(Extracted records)
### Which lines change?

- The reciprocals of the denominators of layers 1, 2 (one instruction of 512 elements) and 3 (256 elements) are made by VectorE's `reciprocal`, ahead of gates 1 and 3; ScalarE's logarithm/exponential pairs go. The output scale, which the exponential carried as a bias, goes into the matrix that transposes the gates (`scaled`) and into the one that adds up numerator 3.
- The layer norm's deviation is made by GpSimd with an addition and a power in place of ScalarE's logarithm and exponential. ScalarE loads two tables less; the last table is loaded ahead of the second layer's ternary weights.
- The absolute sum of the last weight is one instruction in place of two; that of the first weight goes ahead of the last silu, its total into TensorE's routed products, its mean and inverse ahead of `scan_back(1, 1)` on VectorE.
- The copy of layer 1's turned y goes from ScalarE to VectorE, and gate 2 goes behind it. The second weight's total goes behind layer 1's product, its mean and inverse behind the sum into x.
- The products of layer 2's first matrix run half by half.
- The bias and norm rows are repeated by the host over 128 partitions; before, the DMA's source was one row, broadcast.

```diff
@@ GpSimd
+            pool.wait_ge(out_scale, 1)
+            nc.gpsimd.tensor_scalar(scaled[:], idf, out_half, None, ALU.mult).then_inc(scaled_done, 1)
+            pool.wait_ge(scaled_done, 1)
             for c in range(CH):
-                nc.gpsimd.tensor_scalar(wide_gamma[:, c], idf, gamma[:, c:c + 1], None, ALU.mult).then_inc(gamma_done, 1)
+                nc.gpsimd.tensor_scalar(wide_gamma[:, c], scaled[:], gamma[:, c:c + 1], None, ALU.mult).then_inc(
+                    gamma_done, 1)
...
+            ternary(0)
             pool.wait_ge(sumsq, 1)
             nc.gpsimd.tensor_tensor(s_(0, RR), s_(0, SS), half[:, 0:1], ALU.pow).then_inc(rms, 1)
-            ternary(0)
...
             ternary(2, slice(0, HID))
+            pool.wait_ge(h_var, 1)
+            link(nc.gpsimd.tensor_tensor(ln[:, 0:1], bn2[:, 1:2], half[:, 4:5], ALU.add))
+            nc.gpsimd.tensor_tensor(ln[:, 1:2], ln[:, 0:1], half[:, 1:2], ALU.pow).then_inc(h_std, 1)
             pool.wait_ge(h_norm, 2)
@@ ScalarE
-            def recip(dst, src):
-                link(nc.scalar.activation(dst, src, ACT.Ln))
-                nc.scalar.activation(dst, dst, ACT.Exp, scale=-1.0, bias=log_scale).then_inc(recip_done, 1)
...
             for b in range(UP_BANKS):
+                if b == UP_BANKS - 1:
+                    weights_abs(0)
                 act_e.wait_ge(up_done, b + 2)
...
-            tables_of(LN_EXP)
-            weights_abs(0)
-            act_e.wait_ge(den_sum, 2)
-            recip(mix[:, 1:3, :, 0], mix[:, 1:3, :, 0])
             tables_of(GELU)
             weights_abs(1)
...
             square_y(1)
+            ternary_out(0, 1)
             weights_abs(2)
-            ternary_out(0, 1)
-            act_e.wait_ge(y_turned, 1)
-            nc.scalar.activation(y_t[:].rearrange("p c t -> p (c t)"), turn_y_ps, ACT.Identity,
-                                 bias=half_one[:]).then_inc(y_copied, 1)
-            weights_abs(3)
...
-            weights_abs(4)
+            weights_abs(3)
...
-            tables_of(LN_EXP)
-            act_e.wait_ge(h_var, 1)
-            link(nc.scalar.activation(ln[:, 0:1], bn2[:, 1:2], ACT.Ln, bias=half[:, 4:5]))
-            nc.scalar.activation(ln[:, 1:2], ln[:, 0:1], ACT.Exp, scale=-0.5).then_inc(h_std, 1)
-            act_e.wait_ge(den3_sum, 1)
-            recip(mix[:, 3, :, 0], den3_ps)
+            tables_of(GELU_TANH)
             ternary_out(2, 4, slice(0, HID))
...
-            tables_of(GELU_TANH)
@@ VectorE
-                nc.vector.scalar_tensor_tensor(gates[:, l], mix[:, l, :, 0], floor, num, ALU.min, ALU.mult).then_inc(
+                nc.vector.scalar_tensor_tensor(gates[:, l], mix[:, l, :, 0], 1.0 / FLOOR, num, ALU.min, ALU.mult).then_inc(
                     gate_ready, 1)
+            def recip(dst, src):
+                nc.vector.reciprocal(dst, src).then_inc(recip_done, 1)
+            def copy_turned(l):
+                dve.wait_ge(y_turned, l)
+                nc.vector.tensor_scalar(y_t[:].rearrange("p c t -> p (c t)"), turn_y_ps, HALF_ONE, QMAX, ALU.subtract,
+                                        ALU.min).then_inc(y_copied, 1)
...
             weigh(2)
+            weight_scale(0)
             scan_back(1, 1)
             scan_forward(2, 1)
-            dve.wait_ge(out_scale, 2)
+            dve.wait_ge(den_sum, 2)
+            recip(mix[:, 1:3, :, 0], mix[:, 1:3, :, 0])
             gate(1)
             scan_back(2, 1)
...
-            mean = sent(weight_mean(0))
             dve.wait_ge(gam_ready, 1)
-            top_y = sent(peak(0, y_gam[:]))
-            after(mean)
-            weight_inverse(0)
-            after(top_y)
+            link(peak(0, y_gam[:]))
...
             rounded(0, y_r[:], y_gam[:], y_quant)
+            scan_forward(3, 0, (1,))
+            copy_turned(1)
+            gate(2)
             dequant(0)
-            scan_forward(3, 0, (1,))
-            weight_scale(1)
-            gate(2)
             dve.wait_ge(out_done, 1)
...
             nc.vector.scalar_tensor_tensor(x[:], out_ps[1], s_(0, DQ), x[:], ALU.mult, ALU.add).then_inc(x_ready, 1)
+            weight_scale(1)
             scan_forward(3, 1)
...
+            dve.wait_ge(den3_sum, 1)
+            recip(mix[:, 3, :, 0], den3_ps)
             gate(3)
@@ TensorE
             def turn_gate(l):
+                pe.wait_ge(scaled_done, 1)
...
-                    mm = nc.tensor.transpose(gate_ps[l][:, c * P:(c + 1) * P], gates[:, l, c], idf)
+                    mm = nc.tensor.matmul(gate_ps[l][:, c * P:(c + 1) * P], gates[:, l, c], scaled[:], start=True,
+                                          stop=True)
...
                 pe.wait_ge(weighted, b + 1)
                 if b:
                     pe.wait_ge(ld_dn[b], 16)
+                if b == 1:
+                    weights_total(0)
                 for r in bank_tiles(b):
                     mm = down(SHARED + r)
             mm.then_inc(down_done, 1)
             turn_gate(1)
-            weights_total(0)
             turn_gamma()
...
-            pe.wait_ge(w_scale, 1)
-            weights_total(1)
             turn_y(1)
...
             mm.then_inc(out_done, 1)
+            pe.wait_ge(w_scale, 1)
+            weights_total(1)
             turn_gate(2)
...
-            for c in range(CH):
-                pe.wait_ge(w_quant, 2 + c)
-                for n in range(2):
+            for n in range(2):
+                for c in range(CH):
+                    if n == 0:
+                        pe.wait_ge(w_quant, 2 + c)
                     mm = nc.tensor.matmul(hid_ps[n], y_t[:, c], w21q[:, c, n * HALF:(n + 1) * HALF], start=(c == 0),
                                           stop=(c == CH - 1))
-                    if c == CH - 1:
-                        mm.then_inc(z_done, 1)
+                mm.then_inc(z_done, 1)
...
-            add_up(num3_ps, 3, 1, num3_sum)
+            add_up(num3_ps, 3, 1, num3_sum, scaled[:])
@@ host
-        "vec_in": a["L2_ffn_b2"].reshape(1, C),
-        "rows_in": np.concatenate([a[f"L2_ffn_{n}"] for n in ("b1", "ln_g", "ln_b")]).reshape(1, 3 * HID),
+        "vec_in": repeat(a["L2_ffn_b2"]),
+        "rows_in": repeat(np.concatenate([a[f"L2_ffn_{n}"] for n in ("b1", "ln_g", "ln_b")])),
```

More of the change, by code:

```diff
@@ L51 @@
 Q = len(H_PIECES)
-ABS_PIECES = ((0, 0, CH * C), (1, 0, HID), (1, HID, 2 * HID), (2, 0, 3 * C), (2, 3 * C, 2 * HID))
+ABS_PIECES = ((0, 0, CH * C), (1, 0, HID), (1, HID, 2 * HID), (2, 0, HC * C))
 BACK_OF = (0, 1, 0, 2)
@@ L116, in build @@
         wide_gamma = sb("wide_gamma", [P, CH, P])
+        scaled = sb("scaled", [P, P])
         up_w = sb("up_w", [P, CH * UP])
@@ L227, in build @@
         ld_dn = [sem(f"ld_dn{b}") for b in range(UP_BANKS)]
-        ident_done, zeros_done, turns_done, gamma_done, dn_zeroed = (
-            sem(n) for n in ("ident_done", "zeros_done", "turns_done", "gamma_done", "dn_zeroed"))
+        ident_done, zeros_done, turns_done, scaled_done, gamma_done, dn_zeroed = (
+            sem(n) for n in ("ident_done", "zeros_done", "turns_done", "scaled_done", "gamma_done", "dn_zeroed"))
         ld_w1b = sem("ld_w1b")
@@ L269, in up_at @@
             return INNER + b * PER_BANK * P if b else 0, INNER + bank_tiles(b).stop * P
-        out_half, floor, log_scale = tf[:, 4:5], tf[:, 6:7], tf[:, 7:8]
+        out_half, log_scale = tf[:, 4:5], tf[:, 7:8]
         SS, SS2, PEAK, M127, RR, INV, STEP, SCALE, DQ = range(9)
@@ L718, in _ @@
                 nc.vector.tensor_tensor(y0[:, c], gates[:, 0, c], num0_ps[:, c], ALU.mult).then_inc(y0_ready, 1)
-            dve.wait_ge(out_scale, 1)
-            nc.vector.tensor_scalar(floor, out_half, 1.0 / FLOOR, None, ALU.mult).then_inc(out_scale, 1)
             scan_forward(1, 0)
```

...

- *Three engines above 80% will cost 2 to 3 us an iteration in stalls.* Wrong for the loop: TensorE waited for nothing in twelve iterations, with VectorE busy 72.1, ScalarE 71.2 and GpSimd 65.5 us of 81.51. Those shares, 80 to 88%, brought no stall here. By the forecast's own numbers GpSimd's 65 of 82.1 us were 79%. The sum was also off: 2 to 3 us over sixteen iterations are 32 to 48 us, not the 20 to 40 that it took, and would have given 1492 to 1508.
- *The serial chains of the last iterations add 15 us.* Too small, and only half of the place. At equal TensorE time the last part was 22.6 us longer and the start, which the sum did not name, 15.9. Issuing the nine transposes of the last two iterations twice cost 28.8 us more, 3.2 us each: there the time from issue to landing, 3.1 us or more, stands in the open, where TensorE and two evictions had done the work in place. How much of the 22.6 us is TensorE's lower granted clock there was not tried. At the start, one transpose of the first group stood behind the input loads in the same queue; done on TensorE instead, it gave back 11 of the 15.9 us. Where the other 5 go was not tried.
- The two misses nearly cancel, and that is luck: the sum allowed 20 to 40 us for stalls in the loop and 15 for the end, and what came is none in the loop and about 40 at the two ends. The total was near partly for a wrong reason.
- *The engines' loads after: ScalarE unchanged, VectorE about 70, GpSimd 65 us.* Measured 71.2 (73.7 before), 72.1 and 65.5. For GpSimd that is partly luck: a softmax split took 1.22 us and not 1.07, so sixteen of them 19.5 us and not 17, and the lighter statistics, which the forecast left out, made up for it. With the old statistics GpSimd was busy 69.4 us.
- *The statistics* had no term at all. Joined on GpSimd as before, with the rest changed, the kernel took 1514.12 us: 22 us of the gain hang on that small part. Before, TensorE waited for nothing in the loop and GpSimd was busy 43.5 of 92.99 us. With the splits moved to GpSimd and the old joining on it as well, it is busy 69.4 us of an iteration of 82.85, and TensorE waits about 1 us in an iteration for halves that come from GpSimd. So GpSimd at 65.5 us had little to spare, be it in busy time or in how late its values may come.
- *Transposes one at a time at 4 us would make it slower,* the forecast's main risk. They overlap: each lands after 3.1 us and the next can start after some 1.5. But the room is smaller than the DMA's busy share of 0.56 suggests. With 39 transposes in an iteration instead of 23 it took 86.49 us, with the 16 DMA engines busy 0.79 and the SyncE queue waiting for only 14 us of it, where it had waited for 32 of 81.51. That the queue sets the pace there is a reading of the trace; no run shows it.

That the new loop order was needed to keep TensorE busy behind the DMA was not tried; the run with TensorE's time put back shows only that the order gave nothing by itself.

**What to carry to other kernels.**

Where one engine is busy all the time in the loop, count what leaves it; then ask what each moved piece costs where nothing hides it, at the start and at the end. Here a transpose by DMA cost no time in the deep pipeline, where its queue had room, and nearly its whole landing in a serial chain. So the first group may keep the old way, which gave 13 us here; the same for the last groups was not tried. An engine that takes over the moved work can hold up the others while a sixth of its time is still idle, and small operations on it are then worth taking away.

■ Work order ■
Return every line from the records above that holds the word "stop".

■ Finished task ■
+                                          stop=True)
                                           stop=(c == CH - 1))
             return INNER + b * PER_BANK * P if b else 0, INNER + bank_tiles(b).stop * P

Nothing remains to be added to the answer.